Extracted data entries

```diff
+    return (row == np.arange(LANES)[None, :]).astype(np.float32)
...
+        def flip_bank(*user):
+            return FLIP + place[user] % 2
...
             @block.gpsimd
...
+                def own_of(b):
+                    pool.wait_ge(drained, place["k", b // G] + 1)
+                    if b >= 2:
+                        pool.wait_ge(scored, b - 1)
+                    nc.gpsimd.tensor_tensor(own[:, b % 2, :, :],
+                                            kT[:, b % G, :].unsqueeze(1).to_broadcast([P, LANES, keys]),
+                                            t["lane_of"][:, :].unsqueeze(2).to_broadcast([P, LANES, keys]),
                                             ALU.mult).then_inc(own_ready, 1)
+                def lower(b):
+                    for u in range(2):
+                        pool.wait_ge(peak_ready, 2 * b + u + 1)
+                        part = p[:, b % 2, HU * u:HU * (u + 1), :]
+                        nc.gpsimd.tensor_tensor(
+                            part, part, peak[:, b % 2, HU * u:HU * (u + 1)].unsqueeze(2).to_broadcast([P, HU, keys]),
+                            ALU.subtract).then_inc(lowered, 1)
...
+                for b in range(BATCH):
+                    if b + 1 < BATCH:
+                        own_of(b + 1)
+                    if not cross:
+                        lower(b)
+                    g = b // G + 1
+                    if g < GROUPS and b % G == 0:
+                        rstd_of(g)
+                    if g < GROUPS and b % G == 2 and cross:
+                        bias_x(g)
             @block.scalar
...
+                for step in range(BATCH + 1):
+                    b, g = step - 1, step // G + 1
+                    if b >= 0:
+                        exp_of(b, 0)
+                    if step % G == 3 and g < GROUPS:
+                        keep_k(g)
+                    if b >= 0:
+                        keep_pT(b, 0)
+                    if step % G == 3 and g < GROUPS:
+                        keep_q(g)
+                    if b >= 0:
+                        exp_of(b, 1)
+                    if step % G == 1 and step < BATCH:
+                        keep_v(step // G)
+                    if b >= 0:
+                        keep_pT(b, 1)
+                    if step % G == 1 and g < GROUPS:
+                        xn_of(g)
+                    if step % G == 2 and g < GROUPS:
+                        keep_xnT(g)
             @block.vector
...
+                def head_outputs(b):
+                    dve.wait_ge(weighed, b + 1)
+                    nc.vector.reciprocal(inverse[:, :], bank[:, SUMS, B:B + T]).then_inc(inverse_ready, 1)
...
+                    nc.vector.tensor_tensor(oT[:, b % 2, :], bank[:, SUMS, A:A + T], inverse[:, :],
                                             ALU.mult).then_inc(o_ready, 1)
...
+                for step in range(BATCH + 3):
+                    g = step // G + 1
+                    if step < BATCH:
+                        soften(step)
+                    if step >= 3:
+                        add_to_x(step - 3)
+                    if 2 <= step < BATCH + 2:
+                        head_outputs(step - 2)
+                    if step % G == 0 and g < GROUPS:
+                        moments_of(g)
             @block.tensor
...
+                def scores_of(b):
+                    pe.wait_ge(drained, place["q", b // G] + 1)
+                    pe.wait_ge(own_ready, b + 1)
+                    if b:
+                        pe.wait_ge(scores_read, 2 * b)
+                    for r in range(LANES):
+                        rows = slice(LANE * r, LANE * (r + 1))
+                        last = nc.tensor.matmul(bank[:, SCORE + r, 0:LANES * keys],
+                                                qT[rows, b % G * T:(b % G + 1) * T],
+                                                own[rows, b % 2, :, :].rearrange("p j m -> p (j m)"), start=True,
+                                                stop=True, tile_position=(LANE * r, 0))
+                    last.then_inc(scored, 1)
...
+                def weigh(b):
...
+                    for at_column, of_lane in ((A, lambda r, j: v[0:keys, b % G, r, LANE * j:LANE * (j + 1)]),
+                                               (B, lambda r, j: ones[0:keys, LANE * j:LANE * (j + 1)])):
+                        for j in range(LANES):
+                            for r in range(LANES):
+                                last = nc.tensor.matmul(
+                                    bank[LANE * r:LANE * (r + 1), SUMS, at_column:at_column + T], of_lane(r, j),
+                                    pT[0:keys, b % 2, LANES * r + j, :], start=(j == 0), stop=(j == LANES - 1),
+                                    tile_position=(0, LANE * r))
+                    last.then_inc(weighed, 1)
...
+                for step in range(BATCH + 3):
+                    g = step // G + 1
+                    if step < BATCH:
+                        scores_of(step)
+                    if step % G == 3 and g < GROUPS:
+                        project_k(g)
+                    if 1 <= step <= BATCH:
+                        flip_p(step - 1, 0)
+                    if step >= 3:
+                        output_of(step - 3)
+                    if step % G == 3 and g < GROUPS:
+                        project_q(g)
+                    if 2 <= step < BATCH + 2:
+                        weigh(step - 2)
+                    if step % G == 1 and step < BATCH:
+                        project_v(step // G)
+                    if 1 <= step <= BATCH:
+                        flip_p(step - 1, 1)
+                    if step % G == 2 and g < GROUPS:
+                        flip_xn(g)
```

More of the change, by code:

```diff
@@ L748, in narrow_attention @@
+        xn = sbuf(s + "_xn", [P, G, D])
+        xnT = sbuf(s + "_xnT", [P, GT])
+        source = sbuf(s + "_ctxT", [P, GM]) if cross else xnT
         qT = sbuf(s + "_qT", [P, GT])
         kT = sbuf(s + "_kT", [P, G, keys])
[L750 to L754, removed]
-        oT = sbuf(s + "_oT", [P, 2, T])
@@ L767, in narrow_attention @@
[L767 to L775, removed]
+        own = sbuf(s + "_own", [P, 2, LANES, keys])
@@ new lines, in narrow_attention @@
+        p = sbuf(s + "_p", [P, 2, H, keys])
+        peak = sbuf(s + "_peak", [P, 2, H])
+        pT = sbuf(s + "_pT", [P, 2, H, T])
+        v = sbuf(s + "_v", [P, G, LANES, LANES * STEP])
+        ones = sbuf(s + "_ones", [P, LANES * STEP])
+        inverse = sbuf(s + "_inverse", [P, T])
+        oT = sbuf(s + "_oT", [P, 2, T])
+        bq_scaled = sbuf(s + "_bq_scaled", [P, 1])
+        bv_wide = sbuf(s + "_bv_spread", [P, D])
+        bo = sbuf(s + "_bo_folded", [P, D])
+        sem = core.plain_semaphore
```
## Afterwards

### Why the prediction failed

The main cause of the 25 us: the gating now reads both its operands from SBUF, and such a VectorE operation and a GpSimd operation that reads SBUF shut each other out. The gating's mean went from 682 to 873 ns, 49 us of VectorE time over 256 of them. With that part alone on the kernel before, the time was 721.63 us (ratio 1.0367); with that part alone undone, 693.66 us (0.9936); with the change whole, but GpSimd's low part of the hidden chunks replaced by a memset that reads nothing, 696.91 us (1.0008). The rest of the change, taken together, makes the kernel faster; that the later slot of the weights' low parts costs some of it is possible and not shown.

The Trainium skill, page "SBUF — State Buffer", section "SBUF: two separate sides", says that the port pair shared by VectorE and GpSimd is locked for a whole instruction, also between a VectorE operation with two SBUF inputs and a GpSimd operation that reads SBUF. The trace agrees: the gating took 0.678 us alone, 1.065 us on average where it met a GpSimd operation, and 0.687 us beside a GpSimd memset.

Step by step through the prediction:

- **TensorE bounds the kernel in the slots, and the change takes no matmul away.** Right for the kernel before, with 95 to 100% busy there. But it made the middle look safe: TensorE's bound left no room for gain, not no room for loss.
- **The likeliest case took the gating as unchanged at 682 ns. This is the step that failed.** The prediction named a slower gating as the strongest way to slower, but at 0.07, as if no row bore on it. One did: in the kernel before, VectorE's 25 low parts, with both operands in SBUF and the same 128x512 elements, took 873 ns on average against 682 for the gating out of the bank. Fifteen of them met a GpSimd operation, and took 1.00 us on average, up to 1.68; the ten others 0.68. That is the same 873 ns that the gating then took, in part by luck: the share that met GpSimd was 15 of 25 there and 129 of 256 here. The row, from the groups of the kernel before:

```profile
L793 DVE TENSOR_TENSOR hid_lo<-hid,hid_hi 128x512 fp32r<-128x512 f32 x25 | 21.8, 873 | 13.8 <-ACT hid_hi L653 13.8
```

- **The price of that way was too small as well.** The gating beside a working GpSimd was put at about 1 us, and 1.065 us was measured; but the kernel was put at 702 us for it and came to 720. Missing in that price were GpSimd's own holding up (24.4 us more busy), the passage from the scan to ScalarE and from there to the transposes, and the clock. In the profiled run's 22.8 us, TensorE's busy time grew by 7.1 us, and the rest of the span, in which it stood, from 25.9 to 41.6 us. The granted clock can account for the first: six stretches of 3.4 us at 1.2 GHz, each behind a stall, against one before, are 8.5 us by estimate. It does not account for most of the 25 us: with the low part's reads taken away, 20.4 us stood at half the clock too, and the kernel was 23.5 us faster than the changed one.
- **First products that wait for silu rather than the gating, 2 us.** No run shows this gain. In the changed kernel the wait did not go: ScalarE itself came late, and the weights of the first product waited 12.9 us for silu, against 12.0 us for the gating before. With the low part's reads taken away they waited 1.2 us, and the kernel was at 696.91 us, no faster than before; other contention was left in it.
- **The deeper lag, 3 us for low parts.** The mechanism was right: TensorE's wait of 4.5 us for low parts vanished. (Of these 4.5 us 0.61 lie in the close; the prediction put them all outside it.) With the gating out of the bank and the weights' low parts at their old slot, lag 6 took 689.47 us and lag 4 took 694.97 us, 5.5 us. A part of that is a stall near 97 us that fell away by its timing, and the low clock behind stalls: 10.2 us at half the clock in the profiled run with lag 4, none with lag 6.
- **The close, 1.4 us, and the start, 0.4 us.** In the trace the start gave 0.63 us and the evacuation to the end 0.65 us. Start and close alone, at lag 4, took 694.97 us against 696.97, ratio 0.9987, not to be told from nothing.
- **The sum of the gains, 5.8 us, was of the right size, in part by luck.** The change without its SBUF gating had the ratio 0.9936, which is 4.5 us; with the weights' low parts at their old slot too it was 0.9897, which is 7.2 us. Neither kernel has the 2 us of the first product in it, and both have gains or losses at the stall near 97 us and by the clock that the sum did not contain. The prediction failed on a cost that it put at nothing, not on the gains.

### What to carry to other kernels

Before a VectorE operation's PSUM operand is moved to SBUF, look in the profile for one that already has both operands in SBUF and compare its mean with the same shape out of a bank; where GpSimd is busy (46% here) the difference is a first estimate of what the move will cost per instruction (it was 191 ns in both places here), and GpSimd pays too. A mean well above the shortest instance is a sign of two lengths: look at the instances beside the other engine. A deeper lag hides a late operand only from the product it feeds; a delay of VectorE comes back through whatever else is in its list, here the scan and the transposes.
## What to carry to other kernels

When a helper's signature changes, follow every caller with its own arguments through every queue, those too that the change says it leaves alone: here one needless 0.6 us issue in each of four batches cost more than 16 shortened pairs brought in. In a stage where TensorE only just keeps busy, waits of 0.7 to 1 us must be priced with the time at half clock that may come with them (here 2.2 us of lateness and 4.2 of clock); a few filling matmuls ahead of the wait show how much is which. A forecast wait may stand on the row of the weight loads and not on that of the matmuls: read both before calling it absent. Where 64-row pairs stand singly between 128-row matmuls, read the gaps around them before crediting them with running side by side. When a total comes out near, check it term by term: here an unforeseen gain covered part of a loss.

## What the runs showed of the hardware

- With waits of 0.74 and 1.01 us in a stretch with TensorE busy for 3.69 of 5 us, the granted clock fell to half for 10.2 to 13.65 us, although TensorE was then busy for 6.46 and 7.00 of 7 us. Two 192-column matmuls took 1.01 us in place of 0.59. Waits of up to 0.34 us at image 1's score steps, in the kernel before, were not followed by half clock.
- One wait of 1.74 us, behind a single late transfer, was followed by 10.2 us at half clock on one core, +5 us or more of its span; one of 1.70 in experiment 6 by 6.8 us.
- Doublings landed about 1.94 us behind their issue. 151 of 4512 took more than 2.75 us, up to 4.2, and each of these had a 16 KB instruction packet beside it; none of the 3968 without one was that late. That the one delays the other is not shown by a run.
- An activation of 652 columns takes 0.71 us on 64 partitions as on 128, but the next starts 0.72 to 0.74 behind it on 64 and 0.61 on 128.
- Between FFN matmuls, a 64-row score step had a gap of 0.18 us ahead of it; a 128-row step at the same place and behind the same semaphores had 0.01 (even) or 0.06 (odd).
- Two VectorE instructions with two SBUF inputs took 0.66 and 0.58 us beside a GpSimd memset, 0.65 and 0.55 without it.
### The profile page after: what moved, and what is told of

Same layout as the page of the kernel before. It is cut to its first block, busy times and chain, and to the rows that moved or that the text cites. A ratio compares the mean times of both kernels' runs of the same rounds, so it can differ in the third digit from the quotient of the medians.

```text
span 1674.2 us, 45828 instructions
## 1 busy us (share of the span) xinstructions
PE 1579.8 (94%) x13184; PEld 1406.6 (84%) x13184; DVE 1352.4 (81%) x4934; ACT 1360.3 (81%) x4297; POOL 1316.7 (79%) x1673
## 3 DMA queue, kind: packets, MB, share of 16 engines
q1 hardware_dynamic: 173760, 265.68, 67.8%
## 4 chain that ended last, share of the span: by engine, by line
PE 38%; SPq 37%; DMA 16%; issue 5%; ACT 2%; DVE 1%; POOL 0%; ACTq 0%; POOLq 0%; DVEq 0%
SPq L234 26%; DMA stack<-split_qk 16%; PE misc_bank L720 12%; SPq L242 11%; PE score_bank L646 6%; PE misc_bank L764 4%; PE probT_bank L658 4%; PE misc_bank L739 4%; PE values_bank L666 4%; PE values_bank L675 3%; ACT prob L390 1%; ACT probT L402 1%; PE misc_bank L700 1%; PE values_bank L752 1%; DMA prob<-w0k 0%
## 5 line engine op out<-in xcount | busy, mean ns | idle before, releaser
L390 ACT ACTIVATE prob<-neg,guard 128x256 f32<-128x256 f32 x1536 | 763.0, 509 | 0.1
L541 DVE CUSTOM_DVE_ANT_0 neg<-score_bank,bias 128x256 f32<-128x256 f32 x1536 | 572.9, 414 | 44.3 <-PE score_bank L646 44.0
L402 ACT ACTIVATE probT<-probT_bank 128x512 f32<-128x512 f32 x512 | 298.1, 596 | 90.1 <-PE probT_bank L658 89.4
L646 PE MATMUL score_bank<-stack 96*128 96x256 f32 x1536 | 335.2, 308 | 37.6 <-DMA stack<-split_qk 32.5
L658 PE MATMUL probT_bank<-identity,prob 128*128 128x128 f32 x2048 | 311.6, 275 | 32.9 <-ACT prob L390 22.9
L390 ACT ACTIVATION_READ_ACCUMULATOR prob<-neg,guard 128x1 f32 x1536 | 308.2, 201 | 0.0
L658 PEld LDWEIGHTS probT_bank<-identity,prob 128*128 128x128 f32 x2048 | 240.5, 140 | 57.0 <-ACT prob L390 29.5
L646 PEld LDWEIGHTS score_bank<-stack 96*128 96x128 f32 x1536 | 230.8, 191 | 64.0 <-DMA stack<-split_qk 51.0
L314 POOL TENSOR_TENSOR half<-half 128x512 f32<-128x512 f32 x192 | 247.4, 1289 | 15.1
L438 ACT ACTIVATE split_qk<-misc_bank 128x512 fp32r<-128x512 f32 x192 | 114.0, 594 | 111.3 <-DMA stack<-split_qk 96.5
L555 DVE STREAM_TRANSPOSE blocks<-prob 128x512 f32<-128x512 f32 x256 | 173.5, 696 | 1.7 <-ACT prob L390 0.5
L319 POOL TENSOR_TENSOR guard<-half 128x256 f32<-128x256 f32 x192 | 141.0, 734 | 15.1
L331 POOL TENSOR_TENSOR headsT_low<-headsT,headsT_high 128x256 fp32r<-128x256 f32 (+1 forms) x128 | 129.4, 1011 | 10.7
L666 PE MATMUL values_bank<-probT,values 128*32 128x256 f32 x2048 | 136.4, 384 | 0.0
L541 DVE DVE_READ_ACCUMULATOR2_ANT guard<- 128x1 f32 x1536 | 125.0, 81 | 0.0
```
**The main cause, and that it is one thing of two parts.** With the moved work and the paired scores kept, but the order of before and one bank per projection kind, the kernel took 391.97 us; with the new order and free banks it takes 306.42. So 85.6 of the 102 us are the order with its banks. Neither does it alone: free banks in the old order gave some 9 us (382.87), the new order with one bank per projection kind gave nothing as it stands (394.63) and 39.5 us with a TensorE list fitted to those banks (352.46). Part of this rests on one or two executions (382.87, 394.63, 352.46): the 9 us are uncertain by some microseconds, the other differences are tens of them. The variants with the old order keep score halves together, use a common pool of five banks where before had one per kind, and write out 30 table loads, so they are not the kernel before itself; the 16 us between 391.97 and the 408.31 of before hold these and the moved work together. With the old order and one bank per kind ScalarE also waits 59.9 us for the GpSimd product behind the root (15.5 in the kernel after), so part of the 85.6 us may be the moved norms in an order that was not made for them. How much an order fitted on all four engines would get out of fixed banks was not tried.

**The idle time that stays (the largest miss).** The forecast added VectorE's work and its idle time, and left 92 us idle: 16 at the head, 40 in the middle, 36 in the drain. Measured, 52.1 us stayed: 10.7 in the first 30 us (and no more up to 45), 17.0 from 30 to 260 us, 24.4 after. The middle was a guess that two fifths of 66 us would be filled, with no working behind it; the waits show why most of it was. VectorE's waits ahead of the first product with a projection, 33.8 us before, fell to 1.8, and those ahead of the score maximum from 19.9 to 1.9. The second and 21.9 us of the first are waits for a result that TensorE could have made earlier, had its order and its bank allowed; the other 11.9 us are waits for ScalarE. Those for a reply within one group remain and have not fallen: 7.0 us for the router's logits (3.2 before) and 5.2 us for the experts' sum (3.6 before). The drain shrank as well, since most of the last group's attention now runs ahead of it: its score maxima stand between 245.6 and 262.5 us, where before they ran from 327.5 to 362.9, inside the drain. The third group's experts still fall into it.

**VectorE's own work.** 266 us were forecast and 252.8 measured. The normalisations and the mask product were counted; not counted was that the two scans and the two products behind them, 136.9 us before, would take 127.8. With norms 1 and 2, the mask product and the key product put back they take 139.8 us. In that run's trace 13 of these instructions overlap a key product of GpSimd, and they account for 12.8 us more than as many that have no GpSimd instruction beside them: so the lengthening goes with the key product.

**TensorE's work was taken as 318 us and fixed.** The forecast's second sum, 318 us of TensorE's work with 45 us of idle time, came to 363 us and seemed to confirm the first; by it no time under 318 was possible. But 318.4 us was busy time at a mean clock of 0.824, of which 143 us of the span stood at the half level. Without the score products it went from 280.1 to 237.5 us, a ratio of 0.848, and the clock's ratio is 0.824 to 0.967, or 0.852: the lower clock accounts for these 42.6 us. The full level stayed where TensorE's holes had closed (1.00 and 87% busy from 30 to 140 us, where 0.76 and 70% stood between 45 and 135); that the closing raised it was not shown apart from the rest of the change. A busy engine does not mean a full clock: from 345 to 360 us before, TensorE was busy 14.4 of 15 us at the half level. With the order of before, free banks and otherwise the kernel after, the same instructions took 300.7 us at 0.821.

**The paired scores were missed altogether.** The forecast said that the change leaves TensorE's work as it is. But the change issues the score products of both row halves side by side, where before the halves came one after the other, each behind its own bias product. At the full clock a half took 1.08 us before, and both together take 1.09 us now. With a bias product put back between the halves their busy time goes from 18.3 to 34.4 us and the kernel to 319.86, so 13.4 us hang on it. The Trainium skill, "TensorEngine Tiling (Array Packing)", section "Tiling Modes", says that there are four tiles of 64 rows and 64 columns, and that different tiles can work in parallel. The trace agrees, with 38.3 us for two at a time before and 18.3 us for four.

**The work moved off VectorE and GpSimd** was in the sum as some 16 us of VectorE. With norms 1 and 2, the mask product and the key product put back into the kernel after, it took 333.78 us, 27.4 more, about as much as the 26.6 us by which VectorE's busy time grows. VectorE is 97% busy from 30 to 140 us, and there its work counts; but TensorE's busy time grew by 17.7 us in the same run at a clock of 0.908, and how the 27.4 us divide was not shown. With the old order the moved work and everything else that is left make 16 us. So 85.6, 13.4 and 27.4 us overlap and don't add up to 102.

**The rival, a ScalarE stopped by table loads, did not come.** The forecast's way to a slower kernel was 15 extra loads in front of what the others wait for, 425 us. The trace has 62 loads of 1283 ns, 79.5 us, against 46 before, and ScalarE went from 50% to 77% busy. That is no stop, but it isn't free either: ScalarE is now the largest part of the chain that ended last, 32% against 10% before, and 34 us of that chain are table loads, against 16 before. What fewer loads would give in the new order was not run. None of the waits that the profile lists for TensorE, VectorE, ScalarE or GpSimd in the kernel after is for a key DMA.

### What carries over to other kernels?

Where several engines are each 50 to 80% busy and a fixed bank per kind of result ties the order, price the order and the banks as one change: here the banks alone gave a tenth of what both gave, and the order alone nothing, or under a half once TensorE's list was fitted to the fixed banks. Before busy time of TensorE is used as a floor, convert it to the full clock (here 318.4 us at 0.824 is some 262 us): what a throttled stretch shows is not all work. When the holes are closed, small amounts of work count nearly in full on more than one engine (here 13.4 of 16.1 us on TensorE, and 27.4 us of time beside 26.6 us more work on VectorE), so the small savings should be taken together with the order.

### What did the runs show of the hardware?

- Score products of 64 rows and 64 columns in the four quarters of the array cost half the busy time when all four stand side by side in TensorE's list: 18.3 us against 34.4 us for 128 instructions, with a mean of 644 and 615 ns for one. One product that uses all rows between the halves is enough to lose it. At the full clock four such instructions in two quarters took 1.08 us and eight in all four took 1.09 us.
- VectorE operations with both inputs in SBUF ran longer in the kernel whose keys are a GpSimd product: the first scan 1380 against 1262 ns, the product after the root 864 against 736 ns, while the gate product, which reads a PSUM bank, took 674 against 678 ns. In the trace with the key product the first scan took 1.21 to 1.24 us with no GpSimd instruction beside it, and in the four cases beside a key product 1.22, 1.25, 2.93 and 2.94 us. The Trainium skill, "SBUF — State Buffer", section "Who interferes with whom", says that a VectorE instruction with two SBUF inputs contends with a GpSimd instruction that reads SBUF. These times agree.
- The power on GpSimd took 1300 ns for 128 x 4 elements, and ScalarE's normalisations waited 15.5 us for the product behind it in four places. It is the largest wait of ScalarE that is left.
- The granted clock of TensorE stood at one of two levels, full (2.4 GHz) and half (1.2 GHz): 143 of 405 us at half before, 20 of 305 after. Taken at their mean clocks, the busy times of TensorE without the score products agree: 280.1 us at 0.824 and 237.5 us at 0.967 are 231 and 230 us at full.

**Your objective:** Above are the records; from them, give again exactly the lines from the one containing "- **The price" through the one containing "- **First products", both included.

**Exercise answer:**
- **The price of that way was too small as well.** The gating beside a working GpSimd was put at about 1 us, and 1.065 us was measured; but the kernel was put at 702 us for it and came to 720. Missing in that price were GpSimd's own holding up (24.4 us more busy), the passage from the scan to ScalarE and from there to the transposes, and the clock. In the profiled run's 22.8 us, TensorE's busy time grew by 7.1 us, and the rest of the span, in which it stood, from 25.9 to 41.6 us. The granted clock can account for the first: six stretches of 3.4 us at 1.2 GHz, each behind a stall, against one before, are 8.5 us by estimate. It does not account for most of the 25 us: with the low part's reads taken away, 20.4 us stood at half the clock too, and the kernel was 23.5 us faster than the changed one.
- **First products that wait for silu rather than the gating, 2 us.** No run shows this gain. In the changed kernel the wait did not go: ScalarE itself came late, and the weights of the first product waited 12.9 us for silu, against 12.0 us for the gating before. With the low part's reads taken away they waited 1.2 us, and the kernel was at 696.91 us, no faster than before; other contention was left in it.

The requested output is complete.